The majority of Mitchell’s religious experiences are as disappointing as most of his encounters with Madeline.  Mitchell is exceedingly good at being devoted to the external measures of faith he seeks to help the least of these, he attends many churches, and he even prays.  However, in all of Mitchell’s spiritual disciplines he does not feel close to God.  He does not hear from Jesus while cleaning the wounds of the dying in Calcutta.  Mitchell does not feel God as he prays for the gift of tongues on a mountain in Athens.  Mitchell does not sense the whisper of the Holy Spirit as he sits in church with the  Quakers.  Mitchell began his religious journey in the classroom and while the ideas of religion intrigue him, they never seem to seep into his heart.

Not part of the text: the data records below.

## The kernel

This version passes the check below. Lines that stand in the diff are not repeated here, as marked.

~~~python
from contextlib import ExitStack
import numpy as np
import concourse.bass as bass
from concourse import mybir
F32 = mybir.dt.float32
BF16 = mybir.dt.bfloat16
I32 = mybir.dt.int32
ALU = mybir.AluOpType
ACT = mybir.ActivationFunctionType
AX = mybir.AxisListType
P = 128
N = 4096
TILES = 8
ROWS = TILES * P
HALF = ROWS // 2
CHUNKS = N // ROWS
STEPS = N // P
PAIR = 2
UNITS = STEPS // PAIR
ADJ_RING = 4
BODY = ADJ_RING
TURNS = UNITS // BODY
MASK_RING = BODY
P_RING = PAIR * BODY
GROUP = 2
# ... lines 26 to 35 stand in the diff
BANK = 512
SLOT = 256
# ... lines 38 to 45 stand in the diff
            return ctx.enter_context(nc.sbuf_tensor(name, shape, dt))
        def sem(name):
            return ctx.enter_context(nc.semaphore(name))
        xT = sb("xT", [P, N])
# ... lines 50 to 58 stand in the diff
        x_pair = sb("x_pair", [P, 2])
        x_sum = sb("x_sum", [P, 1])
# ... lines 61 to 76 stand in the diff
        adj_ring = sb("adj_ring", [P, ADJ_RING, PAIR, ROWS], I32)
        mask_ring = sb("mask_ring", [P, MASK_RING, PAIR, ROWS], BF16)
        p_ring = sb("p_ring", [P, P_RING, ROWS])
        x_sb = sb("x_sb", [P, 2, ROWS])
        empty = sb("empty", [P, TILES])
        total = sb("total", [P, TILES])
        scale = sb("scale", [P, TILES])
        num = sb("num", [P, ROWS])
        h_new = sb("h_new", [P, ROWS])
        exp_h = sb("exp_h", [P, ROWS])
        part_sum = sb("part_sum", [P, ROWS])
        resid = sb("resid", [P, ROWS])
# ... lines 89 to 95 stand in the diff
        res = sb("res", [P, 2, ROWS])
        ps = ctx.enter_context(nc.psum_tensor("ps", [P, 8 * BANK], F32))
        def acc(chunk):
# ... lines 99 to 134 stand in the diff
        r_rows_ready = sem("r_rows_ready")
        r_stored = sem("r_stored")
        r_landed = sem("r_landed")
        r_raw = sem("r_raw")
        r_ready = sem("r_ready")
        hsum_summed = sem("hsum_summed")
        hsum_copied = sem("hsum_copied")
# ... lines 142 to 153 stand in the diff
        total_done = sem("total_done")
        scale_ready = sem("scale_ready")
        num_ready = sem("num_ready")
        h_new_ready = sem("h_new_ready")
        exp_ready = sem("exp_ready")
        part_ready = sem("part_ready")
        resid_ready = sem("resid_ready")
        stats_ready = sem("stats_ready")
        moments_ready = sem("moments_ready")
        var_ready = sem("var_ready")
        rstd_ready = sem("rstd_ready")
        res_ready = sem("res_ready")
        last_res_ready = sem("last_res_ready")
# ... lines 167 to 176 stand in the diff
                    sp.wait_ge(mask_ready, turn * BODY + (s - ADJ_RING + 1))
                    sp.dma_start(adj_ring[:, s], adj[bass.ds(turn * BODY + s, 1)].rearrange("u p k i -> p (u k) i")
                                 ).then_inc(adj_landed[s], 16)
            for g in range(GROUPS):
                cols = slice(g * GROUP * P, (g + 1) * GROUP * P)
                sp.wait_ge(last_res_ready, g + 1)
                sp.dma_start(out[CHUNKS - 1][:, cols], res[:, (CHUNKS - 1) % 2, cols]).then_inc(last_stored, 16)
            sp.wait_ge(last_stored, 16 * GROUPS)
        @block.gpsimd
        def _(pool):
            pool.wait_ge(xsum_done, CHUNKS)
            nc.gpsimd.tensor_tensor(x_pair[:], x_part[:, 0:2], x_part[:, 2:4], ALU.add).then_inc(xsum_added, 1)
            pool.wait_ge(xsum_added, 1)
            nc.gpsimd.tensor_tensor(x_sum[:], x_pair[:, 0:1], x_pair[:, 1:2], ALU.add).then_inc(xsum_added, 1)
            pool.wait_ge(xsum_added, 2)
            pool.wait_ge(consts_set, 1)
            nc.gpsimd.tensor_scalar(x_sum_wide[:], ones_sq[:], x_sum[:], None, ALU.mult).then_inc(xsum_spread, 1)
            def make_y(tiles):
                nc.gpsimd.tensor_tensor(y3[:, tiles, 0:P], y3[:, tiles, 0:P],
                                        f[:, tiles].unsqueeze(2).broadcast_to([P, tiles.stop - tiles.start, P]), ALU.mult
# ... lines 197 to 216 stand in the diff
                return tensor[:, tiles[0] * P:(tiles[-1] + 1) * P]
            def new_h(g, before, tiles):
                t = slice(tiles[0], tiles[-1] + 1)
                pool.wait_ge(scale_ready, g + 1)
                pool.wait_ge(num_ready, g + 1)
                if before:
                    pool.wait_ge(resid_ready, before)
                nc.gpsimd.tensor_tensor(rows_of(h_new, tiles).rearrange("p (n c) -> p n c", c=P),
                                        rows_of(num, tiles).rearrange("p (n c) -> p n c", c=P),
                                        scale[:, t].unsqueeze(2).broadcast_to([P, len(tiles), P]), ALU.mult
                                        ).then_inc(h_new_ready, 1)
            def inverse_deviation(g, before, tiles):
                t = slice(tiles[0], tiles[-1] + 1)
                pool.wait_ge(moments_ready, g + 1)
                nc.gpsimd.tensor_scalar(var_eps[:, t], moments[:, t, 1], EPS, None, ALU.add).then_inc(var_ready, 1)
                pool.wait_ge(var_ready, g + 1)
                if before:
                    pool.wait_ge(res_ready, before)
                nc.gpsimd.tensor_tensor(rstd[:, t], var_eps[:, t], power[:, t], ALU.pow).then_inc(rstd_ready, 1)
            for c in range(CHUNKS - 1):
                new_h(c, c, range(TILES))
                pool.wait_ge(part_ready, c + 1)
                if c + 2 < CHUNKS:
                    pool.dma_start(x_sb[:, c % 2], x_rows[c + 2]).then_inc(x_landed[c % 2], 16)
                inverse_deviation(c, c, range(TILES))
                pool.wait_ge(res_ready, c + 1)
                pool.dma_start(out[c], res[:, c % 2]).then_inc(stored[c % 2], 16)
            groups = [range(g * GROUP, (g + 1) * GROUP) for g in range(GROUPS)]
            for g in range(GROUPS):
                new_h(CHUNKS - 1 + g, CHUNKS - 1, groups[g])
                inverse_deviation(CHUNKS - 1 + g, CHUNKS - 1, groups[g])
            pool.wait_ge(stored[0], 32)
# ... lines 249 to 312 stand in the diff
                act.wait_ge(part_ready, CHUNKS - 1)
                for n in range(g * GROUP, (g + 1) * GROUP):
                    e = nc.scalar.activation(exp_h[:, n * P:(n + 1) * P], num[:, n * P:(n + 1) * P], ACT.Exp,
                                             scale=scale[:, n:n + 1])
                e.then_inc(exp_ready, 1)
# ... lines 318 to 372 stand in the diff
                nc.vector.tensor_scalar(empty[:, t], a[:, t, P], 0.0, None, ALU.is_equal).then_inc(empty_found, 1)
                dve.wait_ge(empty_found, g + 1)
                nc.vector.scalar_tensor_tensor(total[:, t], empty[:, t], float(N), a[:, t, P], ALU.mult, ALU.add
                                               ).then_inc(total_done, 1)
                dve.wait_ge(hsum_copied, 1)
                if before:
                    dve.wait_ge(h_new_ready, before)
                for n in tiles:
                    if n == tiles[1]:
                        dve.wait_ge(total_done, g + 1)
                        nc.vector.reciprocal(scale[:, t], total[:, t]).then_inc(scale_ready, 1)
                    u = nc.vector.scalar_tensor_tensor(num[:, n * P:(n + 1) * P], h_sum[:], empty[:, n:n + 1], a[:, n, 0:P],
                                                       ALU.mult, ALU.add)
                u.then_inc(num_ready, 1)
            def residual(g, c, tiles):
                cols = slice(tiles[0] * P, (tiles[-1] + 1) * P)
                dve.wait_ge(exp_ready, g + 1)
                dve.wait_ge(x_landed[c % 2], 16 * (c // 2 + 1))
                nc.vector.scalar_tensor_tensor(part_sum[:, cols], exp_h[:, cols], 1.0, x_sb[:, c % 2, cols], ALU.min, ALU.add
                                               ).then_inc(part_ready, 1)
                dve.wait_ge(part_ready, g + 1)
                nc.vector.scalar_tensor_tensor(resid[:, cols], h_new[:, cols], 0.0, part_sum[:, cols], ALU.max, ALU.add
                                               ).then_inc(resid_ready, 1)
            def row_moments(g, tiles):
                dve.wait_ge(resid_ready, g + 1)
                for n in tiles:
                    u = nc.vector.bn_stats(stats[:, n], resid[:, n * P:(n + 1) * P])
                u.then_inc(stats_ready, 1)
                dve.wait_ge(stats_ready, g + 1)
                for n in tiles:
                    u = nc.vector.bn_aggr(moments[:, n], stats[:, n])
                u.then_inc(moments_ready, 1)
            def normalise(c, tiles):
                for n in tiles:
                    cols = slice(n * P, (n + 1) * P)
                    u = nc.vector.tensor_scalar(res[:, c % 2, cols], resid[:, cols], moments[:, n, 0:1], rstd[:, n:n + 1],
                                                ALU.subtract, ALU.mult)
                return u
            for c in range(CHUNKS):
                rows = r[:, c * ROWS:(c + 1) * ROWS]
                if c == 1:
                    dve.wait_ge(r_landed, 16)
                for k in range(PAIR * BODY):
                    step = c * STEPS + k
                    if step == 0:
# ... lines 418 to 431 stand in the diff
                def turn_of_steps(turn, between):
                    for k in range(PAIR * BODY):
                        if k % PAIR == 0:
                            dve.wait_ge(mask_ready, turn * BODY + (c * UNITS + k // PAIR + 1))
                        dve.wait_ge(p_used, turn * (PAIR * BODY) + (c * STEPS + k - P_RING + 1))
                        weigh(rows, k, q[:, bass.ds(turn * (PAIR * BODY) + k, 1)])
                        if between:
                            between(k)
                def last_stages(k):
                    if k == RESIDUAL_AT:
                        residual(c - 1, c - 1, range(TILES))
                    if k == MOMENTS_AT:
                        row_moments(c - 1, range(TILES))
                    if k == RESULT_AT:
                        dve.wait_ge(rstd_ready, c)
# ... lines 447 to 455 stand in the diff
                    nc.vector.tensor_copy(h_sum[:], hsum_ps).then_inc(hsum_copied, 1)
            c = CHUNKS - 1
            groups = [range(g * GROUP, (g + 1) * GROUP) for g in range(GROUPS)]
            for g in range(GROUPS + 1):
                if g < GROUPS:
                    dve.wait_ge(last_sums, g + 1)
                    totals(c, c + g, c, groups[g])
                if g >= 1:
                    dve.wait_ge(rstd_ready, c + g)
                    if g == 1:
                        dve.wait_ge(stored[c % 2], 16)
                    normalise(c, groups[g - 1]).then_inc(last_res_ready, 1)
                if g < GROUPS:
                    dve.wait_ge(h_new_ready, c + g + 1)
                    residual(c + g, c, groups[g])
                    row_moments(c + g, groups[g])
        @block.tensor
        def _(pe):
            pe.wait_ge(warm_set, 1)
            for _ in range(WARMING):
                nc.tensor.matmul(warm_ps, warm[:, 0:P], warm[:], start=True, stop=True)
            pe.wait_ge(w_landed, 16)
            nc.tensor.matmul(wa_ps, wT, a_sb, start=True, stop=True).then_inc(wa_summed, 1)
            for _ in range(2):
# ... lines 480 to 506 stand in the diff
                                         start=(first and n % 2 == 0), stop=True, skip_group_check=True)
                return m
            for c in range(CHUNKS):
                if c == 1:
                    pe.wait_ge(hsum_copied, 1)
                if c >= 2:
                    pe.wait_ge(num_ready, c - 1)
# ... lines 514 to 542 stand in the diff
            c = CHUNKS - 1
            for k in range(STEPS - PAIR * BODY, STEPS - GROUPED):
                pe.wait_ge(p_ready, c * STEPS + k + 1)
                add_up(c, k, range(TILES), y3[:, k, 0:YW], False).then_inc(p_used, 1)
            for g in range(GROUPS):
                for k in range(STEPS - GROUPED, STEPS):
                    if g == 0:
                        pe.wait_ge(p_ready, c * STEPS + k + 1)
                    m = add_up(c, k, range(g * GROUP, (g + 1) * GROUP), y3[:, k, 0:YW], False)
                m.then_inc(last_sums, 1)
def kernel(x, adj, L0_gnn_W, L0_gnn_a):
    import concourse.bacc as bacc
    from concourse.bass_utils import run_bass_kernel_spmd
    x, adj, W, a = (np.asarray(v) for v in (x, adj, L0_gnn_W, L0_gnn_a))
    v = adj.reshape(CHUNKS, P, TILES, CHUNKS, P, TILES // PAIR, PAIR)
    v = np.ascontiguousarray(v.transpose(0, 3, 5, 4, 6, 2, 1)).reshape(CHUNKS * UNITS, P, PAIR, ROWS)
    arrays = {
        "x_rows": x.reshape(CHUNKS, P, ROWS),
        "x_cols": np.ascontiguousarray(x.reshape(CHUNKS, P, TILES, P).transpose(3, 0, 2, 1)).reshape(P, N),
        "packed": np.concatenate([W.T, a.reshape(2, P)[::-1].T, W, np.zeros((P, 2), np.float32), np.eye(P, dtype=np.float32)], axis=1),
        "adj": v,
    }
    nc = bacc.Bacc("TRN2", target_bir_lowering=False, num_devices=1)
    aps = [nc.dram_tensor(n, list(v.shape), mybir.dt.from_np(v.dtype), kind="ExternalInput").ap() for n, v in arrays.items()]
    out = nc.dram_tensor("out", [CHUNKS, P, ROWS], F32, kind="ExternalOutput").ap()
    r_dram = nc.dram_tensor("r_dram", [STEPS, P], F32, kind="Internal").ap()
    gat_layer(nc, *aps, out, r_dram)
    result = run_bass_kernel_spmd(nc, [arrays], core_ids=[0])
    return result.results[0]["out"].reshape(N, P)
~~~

I was able to hear Eudenides do a reading of The Marriage Plot, during the question time I had a friend who was closer to the stage ask why Eugenides was so interested in Religion, when this was never a major theme in his other novels.  Eudenides replied that he was interested in religion, or synonymously perusing the truth, because it is a traditional novelistic theme, which he finds particularly compelling in Tolstoy.  For Eudenides religion is not frequently a theme in modern literature, because he feels that people have forgotten about religion as an important part of human life.  Eugenidies also mentions that religion worked well in the novel especially because of Mitchell’s character.  According to Eugenidies Mitchell’s interest in religion revolves around wanting to be removed from his body because he cannot get Madeline’s.  Perhaps this is why Mitchell’s religious experiences have an emptiness to them, particularly as robust Christianity equally includes the soul and the body.

The Marriage Plot is a painfully accurate view of what college and post-college is like for many, at least in emotionality if not in activity.  Throughout  the majority of the novel the characters are either preoccupied with graduation or their potential future careers, their love lives or whatever book they happen to be enraptured by.  As someone who is also fairly recently out of college I cannot say that this was a good, fun or even interesting read.  However, The Marriage Plot is extremely engaging.  The questions and anxieties of Mitchell and Madeline are also my questions and anxieties.  Will I find love?  Should I spend my life being an academic theologian? Can I find a career that stimulates my academic interests and my bank account?  Can I even find a job?

The story lines contained in The Marriage Plot are painful because they are not only the story lines of fictional characters but also my peers: an early marriage that ends in divorce, the inability to finish school due to mental illness, searching for God at the ends of the earth instead of in the stillness of your own being, as well as long successions of increasingly bad choices in both love and life.  Like all Eugenides’ novels The Marriage Plot is a good mix of the tragedy, strangeness and pleasure found in life and is more than willing to plunge the reader into a world he or she hoped to forget–the painful last stage of growing up.

1 Comments

  1. Sverige

    I found it hard to put this book down, finishing it in two days, just like Middlesex. However, in not having attended an Ivy League institution or having majored in English or religious studies, some of his college and literary references were a bit obscure for me. That’s my problem, not his, I suppose. I also got the feeling that the beginning and middle of the book were fairly detailed, but the ending seems like it was completed with a publisher’s deadline in mind.